## TASK TO COMPLETE
Among the records below, find the lines that contain "control" and copy each of them.

## RAW DATA
────────────────────────────────────────

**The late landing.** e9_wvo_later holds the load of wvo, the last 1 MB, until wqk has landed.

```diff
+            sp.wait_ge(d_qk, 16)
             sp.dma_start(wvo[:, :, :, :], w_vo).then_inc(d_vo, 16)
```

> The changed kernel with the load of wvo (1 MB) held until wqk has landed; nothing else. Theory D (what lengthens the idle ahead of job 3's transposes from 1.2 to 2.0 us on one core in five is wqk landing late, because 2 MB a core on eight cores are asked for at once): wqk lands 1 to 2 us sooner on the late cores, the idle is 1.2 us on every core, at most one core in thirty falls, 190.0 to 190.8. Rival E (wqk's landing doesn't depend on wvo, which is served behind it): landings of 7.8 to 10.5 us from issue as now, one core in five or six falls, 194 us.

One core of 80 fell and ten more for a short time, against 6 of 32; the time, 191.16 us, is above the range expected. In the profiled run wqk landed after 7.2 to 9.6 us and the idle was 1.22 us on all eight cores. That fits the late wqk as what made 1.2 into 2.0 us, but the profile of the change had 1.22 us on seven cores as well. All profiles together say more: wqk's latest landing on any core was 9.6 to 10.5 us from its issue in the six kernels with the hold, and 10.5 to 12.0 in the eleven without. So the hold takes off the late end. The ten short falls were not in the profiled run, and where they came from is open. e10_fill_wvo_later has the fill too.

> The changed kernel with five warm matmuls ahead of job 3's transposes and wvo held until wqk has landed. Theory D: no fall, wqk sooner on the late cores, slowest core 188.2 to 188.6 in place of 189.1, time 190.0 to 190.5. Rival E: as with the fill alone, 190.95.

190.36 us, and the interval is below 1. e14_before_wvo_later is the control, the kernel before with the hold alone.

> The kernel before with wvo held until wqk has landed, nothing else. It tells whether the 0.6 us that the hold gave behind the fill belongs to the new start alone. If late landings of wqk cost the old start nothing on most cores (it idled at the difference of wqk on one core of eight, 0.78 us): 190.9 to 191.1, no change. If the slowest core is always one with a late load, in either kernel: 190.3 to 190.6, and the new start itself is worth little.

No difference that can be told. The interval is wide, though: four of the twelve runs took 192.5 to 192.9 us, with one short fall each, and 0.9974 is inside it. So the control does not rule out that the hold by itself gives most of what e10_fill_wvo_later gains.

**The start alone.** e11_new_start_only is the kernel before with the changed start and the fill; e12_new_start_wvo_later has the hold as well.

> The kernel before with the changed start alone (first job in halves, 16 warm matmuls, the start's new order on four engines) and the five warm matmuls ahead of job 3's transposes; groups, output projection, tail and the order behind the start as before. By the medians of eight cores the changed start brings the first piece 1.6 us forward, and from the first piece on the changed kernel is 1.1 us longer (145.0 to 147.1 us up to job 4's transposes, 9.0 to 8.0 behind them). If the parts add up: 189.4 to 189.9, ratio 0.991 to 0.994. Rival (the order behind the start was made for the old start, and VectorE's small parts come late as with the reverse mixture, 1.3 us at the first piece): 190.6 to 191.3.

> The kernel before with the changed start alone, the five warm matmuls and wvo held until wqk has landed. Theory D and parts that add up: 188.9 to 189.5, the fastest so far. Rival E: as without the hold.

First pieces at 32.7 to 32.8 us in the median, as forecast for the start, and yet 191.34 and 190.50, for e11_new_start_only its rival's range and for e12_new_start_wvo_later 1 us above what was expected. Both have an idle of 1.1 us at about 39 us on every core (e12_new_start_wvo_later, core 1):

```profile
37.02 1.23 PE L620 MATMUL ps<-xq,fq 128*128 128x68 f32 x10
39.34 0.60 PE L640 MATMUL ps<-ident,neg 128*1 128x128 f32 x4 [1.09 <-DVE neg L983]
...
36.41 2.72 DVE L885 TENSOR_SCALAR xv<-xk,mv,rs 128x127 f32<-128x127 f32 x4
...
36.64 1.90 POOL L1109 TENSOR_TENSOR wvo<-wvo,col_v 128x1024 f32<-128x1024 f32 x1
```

────────────────────────────────────────

## RESPONSE AREA
190.36 us, and the interval is below 1. e14_before_wvo_later is the control, the kernel before with the hold alone.
No difference that can be told. The interval is wide, though: four of the twelve runs took 192.5 to 192.9 us, with one short fall each, and 0.9974 is inside it. So the control does not rule out that the hold by itself gives most of what e10_fill_wvo_later gains.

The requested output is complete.